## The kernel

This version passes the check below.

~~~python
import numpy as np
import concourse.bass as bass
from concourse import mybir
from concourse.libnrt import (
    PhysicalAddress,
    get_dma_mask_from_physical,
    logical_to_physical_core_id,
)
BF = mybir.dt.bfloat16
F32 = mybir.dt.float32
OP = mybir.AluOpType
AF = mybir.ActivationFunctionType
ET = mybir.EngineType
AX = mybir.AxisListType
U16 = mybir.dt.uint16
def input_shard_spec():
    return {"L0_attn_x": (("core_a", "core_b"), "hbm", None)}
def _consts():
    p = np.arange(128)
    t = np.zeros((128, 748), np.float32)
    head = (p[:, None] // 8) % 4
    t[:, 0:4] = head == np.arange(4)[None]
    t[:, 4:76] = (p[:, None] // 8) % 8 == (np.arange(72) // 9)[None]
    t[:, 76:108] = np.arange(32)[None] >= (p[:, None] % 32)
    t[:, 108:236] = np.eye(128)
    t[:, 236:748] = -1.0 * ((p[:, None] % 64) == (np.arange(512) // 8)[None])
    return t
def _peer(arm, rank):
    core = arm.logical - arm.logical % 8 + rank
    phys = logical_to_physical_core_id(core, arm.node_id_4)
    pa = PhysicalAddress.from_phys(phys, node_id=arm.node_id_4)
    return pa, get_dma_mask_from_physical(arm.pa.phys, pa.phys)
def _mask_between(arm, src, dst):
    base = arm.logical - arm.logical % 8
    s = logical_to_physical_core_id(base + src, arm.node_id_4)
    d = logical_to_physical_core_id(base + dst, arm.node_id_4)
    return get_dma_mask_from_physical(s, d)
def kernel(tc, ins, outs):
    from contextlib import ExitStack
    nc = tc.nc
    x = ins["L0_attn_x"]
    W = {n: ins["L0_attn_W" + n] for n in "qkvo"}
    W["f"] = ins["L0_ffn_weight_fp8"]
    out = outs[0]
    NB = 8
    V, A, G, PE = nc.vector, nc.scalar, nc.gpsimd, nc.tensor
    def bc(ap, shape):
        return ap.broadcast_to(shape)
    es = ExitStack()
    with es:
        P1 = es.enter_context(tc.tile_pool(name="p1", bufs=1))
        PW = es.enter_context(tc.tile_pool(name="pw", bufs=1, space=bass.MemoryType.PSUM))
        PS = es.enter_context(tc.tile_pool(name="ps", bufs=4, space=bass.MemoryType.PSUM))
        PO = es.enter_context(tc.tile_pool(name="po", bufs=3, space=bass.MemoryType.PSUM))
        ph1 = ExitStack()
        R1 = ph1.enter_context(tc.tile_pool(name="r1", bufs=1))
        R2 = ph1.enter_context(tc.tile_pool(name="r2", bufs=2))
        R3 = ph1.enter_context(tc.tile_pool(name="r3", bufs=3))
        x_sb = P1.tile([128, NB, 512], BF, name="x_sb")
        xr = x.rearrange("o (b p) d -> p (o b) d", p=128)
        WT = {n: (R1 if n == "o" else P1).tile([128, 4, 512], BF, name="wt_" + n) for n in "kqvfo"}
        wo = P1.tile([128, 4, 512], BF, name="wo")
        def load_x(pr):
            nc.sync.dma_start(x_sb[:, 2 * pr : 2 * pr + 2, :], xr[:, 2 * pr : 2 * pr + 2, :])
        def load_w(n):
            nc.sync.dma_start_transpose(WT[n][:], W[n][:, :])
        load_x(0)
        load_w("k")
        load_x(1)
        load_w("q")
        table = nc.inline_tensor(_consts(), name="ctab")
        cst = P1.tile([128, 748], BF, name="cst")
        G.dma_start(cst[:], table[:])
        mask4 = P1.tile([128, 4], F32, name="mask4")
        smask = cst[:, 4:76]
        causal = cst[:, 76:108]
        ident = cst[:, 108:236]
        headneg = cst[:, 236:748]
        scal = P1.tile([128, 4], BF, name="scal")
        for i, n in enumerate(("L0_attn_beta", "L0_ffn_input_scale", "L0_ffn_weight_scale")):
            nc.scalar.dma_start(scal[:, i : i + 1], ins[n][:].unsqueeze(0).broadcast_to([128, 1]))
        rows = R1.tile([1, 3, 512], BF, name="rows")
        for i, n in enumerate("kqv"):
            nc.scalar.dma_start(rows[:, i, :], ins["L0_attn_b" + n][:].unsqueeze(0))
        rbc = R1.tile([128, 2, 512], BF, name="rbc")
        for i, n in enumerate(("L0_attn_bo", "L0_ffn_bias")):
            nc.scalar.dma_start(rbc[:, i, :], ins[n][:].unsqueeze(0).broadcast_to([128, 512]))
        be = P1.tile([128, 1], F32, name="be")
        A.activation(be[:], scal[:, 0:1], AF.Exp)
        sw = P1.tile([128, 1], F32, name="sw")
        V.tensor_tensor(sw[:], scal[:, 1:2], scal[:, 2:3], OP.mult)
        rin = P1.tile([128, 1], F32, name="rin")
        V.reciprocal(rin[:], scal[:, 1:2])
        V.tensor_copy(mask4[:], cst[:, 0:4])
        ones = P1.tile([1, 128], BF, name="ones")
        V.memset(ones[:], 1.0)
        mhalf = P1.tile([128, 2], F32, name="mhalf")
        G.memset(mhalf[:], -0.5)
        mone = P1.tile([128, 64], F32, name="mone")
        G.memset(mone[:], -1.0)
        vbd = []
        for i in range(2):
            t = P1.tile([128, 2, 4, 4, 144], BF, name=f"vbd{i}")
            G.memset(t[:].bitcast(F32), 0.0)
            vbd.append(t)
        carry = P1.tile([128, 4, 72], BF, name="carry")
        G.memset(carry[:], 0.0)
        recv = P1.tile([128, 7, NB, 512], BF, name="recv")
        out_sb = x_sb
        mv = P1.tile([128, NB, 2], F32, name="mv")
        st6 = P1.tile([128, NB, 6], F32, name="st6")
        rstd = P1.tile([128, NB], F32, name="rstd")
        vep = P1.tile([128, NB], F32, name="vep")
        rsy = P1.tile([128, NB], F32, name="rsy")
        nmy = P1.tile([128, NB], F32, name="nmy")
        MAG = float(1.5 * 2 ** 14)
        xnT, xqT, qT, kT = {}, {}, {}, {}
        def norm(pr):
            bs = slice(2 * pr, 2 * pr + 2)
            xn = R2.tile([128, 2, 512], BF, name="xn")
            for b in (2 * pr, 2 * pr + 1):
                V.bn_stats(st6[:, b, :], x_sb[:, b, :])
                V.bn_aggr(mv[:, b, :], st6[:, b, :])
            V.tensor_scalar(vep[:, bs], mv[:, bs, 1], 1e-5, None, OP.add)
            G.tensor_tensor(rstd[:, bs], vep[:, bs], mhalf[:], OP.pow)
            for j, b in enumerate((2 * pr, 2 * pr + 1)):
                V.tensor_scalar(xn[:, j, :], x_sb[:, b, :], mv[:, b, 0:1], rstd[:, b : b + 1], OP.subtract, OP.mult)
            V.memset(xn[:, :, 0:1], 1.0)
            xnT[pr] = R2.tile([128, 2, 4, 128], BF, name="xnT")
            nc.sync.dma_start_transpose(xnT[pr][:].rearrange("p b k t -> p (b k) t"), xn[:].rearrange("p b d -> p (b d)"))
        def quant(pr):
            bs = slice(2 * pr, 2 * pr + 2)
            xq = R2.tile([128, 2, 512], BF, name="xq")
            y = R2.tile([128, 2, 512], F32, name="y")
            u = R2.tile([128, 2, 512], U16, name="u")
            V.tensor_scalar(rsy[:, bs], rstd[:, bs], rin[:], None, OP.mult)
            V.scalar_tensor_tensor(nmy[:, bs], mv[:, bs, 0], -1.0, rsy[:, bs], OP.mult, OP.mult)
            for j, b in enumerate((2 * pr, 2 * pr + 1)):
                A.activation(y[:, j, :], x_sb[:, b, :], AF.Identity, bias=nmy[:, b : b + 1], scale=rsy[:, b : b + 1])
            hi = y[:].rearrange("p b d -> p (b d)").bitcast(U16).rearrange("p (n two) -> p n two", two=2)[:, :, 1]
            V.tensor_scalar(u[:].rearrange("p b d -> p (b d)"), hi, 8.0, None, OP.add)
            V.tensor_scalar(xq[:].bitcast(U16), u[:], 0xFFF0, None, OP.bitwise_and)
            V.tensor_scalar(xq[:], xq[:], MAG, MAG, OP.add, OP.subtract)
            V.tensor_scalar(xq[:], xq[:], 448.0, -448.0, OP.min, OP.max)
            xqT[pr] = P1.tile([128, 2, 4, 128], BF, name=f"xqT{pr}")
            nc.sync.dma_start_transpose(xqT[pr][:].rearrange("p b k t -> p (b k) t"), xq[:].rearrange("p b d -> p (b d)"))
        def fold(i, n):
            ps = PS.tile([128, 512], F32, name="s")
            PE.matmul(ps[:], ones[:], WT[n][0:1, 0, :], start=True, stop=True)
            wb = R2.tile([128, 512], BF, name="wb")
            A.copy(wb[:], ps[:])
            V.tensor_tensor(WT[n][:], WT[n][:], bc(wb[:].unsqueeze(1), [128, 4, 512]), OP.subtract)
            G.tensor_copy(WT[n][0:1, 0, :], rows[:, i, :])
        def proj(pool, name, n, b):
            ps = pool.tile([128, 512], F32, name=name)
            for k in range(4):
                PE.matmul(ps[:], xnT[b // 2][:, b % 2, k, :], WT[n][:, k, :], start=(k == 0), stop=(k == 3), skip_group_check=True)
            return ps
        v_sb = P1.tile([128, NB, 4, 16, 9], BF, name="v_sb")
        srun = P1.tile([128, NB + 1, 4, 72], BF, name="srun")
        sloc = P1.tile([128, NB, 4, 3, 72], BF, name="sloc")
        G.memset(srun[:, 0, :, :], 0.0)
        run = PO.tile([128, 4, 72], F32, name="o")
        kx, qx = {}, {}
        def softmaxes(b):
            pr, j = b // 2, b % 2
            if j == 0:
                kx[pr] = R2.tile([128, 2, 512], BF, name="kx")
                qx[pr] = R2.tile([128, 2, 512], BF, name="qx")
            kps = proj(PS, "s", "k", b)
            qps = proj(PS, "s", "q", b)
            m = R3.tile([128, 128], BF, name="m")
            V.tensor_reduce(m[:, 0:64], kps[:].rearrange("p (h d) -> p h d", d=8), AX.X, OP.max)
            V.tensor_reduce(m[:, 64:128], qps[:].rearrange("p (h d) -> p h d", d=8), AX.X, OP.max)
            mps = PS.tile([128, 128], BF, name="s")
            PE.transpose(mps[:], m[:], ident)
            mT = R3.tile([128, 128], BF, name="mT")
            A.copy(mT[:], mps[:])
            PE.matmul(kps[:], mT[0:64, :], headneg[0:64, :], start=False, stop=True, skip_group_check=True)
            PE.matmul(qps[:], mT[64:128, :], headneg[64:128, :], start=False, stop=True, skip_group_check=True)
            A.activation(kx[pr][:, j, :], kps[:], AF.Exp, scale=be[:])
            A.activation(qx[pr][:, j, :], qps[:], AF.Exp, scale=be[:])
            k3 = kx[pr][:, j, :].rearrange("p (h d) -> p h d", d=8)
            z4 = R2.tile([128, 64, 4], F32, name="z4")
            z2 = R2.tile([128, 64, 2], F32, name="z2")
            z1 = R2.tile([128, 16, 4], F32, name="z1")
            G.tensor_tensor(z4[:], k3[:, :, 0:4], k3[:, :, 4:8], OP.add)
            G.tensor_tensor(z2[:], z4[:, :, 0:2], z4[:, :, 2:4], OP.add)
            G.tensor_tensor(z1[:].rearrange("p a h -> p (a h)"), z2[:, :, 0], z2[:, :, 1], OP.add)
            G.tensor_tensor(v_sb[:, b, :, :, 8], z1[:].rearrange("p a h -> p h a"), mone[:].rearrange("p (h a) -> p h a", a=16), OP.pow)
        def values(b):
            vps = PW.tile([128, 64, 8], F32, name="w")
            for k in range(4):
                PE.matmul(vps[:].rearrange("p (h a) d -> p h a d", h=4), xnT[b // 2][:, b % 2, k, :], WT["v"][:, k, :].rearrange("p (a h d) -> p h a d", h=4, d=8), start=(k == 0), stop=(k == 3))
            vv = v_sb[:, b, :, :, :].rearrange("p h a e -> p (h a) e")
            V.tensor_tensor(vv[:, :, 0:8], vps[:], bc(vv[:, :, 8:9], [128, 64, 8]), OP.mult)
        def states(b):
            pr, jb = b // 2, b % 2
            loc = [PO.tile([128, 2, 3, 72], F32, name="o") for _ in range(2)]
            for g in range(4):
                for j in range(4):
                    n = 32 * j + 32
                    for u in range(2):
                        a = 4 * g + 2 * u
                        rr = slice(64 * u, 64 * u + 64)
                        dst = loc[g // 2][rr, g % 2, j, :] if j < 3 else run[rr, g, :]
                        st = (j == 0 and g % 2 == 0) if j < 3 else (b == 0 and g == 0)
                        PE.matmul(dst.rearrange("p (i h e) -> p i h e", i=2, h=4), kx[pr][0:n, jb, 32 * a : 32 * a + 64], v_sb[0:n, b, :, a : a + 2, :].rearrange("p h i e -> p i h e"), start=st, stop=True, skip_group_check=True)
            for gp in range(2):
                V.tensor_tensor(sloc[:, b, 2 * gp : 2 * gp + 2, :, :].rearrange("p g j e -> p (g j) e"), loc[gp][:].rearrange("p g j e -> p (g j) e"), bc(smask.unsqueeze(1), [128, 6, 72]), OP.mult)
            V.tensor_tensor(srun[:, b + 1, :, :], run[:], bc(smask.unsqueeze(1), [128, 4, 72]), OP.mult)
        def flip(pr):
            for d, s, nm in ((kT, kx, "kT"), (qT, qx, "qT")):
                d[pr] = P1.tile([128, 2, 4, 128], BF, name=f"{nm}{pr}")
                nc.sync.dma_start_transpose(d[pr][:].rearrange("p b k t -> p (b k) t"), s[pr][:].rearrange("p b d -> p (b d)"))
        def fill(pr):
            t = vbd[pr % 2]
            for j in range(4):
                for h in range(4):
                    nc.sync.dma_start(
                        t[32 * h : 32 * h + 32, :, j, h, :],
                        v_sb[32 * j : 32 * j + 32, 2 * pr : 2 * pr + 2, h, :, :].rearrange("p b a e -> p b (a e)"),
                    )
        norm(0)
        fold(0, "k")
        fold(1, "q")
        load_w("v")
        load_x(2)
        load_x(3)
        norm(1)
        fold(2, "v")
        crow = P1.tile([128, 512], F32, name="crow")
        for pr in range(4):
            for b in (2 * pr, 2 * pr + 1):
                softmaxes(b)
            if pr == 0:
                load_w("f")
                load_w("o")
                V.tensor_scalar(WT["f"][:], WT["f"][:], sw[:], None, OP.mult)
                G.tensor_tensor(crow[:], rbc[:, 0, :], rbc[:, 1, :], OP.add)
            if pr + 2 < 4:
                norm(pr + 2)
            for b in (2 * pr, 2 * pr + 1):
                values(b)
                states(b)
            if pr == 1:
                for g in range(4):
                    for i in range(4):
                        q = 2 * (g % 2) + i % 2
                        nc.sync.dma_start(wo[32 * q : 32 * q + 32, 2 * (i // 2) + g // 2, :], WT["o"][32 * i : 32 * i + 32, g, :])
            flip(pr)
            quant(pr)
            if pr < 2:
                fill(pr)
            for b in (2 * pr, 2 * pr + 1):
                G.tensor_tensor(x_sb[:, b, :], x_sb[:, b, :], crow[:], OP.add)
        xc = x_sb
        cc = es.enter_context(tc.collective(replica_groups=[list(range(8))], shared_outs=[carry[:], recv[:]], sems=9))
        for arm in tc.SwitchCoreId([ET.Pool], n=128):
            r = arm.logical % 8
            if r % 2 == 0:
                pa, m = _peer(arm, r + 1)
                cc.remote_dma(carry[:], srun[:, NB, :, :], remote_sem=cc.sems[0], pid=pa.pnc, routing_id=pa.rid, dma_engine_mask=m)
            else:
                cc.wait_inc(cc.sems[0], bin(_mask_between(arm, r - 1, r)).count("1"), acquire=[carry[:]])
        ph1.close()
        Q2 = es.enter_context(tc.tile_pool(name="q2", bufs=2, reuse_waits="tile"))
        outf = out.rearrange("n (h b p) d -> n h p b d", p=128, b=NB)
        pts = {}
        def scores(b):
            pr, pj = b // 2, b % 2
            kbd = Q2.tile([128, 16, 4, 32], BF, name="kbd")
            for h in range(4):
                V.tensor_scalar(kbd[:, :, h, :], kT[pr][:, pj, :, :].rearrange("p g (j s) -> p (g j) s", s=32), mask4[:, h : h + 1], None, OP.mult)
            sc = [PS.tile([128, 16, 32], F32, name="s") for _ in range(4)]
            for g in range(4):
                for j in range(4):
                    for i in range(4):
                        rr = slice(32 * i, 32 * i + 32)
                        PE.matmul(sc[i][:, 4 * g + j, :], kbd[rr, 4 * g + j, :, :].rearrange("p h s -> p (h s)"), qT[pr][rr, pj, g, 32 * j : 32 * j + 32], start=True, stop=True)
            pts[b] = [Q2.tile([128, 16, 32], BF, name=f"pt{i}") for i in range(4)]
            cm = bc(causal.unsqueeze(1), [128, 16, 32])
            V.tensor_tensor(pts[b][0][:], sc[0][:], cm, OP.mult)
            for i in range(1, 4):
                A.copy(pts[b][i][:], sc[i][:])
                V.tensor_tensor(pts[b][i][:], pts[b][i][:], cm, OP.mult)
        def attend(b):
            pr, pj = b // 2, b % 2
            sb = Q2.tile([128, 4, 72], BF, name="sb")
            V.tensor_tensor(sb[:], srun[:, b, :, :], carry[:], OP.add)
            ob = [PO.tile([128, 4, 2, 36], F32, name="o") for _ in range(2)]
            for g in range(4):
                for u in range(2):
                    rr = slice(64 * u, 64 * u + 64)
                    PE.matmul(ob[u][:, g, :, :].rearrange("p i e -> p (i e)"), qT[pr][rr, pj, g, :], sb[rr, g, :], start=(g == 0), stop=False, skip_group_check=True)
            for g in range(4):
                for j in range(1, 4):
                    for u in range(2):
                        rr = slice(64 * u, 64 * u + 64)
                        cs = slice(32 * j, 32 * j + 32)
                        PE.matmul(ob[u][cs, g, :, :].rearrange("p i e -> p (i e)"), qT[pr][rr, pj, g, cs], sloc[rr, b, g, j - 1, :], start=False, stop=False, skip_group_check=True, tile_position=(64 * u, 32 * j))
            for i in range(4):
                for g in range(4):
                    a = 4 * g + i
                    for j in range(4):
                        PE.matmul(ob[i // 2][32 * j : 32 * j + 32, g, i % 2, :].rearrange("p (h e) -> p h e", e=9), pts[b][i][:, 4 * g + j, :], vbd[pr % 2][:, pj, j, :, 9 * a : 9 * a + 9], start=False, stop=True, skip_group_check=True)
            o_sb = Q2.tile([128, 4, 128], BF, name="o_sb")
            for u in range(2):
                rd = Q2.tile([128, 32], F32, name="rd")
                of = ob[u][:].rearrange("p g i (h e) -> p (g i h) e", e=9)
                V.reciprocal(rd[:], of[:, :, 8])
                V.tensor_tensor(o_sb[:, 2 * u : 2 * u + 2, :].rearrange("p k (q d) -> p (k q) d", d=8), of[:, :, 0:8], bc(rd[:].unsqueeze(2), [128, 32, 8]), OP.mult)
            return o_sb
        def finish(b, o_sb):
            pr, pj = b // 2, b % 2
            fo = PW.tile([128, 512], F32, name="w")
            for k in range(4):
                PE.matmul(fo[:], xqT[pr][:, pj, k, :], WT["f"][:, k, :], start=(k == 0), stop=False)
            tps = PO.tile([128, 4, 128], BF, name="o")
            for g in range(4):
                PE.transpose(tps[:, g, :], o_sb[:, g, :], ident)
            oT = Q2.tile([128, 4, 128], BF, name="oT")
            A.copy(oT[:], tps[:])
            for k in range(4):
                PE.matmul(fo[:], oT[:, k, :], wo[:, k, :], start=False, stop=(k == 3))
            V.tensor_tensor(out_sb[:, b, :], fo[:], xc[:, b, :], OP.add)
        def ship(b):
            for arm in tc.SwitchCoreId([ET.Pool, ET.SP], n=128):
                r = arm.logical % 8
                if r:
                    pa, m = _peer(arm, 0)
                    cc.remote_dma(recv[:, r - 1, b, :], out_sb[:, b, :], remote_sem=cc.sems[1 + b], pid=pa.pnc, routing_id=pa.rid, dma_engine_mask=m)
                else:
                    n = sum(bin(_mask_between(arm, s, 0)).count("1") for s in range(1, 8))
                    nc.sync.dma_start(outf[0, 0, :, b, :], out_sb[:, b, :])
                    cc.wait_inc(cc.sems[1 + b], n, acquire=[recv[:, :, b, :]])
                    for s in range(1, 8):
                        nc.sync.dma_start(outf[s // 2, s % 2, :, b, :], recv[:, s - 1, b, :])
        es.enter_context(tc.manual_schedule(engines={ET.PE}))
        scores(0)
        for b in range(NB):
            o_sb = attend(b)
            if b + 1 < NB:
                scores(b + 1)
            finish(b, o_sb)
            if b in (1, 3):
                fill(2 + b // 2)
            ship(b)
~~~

» **DIRECTIONS FOR THIS TASK**:
Copy the stretch of the records above that runs from the line with "pr, jb = b // 2, b % 2" through the line with "st = (j == 0 and". Both end lines belong in the copy, and nothing else does.

» **TASK ANSWER**:
            pr, jb = b // 2, b % 2
            loc = [PO.tile([128, 2, 3, 72], F32, name="o") for _ in range(2)]
            for g in range(4):
                for j in range(4):
                    n = 32 * j + 32
                    for u in range(2):
                        a = 4 * g + 2 * u
                        rr = slice(64 * u, 64 * u + 64)
                        dst = loc[g // 2][rr, g % 2, j, :] if j < 3 else run[rr, g, :]
                        st = (j == 0 and g % 2 == 0) if j < 3 else (b == 0 and g == 0)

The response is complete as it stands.